NEG alloys have different properties according to their composition. For
example, the alloy St 101 is, among those mentioned, the best one as long as
hydrogen sorption is concerned, but requires, for working, an activation treatment
at relatively high temperatures, of at least 700°C; the alloy St 198 has poor
nitrogen sorption properties, therefore it is employed for the purification of this
gas; the compounds described in patent US 5,180,568 do not sorb hydrogen. As a
result of these behavior differences, the choice of the NEG alloy to be employed
depends on the specific foreseen application. In particular, it may be stated that,
among these, the most largely used is the one named St 707, as described in patent
US 4,312,669, thanks to its good sorption qualities, in particular for hydrogen, and
to the relatively low activation temperature required by this NEG alloy.
Removal of atmospheric gases is important in some applications. This is for
example the case of the thermal insulation, wherein the gases which remain in the
evacuated interspace during the manufacture have to be removed: as a matter of
fact, in order to maintain the production costs within acceptable limits, the
pumping of the interspace which is carried out before the sealing thereof is
generally interrupted after a fixed time, generally leaving a residual pressure,
although limited, in the interspace itself. The sorption of the atmospheric gases is
also requested in the currently studied application of the energy inertial
accumulators, better known with the definition "fly wheels", which work on the
principle of rotating an object of high mass at high speed in an evacuated
chamber; vacuum is necessary in this application in order to prevent the rotating
mass from losing energy because of the friction with the gases present in the
chamber. In these applications, particularly important for the choice of the NEG
alloys is the behavior towards nitrogen, both because this gas forms about 80% of
the composition of the atmosphere, and because it is the one, among atmospheric
gases (with the exception of the noble gases), which is removed by the NEG with
the highest difficulty.
The industrial application which currently requires the highest efficiency of
undesired gases removal is purification of gases for the semiconductor industry.

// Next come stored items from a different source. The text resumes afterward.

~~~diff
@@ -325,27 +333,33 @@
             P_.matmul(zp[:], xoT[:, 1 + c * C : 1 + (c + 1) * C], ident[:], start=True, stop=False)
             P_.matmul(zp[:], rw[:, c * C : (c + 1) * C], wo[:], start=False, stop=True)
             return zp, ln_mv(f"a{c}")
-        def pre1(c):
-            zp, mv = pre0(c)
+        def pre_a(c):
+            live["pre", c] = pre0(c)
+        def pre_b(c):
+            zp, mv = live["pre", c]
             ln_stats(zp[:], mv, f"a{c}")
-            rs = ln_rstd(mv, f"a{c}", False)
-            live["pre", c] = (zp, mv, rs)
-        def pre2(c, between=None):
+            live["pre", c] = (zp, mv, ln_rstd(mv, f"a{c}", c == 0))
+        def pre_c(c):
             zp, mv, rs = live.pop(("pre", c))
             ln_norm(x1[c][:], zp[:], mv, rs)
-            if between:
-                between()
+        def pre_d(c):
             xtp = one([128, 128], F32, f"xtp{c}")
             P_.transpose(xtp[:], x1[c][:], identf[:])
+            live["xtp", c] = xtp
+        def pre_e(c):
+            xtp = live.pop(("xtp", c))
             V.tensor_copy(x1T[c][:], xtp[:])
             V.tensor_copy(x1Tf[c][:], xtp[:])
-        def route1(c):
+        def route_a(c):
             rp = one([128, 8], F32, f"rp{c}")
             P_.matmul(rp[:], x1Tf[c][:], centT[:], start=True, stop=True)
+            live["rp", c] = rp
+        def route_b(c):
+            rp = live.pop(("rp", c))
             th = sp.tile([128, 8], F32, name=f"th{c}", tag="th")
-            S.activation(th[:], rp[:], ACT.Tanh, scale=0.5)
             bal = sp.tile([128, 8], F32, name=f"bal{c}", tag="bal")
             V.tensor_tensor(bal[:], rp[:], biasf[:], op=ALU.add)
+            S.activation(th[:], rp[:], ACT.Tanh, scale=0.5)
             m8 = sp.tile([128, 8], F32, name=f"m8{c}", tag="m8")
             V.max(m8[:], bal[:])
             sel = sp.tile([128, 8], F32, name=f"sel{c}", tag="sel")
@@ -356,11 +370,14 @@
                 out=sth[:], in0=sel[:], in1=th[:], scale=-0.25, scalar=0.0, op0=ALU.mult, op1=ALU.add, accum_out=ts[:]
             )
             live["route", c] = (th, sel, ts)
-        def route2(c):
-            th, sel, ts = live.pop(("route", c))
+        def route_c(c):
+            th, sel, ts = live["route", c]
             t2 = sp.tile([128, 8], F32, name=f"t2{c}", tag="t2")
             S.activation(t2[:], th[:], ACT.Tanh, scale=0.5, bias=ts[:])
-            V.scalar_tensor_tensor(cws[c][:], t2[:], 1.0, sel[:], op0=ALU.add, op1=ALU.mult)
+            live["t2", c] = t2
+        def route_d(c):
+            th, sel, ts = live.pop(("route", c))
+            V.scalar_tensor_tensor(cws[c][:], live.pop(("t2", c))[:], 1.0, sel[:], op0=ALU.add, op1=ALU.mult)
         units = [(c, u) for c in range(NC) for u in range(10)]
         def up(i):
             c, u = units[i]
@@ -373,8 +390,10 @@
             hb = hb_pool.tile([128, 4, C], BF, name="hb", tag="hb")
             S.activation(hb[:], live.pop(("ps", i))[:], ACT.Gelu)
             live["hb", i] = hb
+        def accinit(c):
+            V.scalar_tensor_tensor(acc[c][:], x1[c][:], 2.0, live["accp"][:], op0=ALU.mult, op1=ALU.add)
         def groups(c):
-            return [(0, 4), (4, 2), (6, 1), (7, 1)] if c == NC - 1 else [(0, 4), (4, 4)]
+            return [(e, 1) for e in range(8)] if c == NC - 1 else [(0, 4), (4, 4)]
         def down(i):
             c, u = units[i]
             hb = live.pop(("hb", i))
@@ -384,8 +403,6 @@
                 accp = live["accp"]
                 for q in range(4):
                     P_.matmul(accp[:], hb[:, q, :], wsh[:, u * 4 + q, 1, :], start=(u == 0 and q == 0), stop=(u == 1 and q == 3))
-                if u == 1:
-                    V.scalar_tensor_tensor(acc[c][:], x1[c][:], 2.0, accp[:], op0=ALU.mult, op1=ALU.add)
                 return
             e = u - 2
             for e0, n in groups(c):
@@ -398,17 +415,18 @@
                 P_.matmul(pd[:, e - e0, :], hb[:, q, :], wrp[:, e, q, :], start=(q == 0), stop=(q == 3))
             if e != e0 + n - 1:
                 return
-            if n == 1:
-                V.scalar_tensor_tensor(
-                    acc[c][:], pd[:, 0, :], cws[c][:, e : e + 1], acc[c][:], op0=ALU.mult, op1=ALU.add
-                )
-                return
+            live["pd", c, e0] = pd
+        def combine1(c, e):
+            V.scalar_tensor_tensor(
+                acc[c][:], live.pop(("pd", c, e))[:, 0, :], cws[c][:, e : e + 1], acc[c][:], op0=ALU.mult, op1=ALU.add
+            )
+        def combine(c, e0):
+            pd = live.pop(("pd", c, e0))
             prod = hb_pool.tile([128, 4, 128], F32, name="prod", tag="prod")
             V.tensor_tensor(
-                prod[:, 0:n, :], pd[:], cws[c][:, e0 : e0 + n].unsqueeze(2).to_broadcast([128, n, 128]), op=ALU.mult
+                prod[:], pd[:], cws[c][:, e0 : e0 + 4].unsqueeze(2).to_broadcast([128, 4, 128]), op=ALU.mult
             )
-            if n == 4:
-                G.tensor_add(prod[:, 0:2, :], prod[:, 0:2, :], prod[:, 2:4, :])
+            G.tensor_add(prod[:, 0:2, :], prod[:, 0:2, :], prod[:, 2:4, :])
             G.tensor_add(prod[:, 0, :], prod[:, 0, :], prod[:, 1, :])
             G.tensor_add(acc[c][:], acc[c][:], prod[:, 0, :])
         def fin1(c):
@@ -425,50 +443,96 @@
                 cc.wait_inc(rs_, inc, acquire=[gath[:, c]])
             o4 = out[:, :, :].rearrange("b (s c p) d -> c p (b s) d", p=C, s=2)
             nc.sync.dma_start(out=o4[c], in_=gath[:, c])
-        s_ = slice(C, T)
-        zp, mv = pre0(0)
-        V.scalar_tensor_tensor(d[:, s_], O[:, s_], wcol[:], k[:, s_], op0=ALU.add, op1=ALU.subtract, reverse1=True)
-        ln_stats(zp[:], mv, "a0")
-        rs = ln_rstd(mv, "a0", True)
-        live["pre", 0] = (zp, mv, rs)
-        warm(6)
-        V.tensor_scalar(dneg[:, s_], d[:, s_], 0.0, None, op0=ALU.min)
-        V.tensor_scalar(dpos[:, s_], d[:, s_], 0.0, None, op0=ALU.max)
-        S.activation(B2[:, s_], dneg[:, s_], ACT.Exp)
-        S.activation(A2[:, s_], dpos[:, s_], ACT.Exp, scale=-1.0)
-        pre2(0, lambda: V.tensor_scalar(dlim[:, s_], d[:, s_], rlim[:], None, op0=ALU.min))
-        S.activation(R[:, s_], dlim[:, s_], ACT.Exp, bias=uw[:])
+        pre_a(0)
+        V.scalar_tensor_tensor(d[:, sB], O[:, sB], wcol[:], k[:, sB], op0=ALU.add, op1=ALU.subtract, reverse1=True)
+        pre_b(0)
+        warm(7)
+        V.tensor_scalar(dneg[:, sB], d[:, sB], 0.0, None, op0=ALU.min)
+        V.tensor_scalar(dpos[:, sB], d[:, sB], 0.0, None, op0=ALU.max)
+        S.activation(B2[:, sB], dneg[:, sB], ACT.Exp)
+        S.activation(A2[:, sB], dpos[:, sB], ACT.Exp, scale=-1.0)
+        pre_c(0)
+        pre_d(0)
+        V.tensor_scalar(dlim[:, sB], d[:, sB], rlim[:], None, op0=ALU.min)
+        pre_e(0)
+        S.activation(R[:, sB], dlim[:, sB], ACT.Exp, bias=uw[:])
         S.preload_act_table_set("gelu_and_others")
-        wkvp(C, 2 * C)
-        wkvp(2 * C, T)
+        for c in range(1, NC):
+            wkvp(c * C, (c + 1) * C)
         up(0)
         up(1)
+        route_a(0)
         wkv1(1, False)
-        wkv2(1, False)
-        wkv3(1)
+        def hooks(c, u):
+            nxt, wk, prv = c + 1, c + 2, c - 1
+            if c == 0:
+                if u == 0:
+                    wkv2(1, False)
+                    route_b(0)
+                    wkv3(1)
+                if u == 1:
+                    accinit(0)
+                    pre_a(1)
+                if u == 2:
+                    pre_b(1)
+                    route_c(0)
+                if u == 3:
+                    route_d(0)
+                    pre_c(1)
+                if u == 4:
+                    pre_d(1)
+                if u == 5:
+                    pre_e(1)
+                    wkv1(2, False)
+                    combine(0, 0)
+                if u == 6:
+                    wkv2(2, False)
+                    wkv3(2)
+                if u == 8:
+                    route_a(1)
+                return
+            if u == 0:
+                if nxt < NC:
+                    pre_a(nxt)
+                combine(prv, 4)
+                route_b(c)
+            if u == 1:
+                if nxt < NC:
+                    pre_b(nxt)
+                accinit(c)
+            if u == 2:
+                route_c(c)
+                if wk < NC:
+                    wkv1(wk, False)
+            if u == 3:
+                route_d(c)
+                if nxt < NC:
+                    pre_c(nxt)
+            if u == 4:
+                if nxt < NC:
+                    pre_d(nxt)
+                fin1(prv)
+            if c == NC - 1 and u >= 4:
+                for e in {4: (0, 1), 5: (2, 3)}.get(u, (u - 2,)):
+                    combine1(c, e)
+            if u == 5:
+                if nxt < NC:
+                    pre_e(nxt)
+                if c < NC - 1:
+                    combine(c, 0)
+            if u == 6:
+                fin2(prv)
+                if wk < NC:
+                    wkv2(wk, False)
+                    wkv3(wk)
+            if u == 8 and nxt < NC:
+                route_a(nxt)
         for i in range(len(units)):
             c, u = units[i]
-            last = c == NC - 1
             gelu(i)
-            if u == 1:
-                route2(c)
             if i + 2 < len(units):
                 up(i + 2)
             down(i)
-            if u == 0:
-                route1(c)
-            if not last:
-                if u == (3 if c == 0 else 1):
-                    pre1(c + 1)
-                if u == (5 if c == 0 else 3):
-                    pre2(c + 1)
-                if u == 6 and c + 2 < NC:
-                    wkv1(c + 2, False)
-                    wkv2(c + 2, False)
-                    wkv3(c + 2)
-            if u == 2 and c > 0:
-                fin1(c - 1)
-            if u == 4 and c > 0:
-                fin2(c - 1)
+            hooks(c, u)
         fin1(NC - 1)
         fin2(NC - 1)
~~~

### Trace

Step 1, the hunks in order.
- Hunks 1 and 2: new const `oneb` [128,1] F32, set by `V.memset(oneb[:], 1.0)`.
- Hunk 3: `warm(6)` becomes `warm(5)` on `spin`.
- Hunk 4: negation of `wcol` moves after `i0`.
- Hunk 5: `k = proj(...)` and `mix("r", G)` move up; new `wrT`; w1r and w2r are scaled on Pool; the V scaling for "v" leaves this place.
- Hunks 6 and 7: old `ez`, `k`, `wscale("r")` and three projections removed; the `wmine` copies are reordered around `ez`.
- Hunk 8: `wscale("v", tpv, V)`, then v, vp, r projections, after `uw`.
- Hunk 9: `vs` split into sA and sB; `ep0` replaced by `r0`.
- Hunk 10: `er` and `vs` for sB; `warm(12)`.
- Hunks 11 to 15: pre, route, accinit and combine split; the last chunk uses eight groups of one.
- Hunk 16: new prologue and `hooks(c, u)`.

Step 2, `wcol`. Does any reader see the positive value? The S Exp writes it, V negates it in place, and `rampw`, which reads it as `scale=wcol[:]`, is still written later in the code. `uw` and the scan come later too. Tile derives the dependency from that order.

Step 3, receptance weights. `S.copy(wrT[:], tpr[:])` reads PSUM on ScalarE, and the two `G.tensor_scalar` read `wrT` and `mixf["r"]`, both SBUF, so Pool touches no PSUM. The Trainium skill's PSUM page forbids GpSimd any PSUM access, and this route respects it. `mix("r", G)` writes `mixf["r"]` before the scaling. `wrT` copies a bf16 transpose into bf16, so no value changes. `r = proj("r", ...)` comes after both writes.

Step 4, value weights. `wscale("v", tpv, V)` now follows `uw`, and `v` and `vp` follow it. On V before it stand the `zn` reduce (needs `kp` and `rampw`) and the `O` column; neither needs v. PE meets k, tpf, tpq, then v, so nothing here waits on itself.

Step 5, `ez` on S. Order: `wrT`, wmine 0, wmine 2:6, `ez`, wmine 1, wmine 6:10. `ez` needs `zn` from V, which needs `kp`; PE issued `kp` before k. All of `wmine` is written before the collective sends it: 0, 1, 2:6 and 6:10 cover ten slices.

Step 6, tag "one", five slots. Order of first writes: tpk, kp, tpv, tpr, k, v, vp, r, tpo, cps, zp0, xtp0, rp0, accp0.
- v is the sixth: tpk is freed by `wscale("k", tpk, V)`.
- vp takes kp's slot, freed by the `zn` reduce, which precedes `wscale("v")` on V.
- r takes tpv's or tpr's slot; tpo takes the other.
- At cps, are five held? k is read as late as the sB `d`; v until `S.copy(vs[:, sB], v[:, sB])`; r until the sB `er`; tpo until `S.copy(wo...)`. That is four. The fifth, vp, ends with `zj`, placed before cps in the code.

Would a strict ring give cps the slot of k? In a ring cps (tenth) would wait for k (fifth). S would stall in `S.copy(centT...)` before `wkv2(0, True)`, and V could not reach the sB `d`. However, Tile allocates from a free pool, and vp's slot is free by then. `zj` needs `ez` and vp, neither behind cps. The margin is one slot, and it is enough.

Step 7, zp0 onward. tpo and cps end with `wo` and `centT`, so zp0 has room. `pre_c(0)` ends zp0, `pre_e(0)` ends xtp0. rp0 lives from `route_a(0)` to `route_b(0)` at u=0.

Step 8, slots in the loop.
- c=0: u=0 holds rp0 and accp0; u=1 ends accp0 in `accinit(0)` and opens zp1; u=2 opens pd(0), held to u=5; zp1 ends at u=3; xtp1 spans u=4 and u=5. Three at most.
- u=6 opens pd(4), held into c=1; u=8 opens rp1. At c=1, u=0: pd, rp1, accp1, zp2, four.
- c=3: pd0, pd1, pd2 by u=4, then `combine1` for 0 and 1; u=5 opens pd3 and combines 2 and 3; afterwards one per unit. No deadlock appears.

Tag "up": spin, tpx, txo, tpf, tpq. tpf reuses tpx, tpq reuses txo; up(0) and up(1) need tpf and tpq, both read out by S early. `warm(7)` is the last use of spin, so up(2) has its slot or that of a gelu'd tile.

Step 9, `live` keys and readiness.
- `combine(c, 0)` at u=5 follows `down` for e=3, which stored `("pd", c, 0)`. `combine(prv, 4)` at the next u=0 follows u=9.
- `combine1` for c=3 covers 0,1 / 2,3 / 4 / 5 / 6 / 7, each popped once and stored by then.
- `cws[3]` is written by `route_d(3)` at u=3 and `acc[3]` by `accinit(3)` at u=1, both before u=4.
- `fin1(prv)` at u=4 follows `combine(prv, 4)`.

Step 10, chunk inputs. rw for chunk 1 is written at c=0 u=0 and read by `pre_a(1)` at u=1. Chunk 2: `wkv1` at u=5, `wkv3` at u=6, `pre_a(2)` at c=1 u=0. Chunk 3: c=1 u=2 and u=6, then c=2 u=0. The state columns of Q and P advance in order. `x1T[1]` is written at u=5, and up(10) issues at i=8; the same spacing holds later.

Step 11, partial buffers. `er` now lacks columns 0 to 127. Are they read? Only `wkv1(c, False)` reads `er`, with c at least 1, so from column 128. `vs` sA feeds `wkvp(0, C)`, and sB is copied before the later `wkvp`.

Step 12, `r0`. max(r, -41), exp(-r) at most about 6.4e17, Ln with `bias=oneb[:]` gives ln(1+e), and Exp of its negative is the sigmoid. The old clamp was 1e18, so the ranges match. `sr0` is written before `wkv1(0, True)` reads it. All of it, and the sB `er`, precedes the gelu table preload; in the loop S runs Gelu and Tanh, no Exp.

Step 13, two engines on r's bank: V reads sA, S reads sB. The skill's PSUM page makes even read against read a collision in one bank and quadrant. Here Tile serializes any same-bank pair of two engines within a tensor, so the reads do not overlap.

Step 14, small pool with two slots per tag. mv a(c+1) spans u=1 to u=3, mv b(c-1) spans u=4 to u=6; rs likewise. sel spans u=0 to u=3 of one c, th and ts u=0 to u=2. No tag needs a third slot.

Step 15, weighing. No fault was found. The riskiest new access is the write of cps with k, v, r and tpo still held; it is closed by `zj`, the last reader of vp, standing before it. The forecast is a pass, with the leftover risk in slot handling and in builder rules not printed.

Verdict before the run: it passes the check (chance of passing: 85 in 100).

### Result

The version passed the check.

As a matter of fact, it is known that impurities in the process gases can be
incorporated into the layers which form the solid state devices, thus causing
electronic defects in them and therefore production rejects. The degrees of purity
which are presently requested by the semiconductor industry are of the order of
the ppt (10"12 in atoms or molecules). Therefore, the availability of NEG alloys
having very high efficiency of impurity sorption is necessary; as above noted,
nitrogen is, among gases which represent the normal impurities in a process gas,
the one which is removed with the highest difficulty from the NEG alloys.
Object of the present invention is therefore providing non-evaporable getter
alloys having high gas sorption efficiency, particularly nitrogen.^
Accordingly, the present invention provides a non-evaporable
getter alloys having high gas sorption efficiency, particularly for nitrogen,
comprising zirconium, vanadium, iron, manganese and at least one element
selected from yttrium, lanthanum and Rare Earths, having a weight percent
composition of the elements which can vary within the following ranges :
- zirconium from 60 to 85% ;
- vanadium from 2 to 20% ;
- iron from 0.5 to 10% ;
- manganese from 2.5 to 30% ;
- yttrium, lanthanum and Rare Earths or mixtures thereof from 1 to
6%.
The present invention also provides getter devices formed of, or
comprising, powders of non-evaporable getter alloys comprising zirconium,
vanadium, iron, manganese and at least one element selected among
yttrium, lanthanum and Rare Earths, said alloys having a weight percent
composition of the elements which can vary within the following ranges :
- zirconium from 60 to 85% ;
- vanadium from 2 to 20% ;
- iron from 0.5 to 10% ;
- manganese from 2.5 to 30% ;
- yttrium, lanthanum and Rare Earths or mixtures thereof from 1 to
6%.
This object is obtained according to the present invention by non-
evaporable getter alloys comprising zirconium, vanadium, iron, manganese
and at least one element selected from yttrium, lanthanum and Rare Earths,
having a percent composition of the elements variable within the following
ranges (in the rest of the text, all percentages and ratios are by weight, unless
otherwise specified) :
- zirconium from 60 to 85%;
- vanadium from 2 to 20%; v
-iron from 0.5 to 10%;
- manganese from 2.5 to 30%; and
- yttrium, lanthanum, Rare Earths or mixtures thereof from 1 to 6%.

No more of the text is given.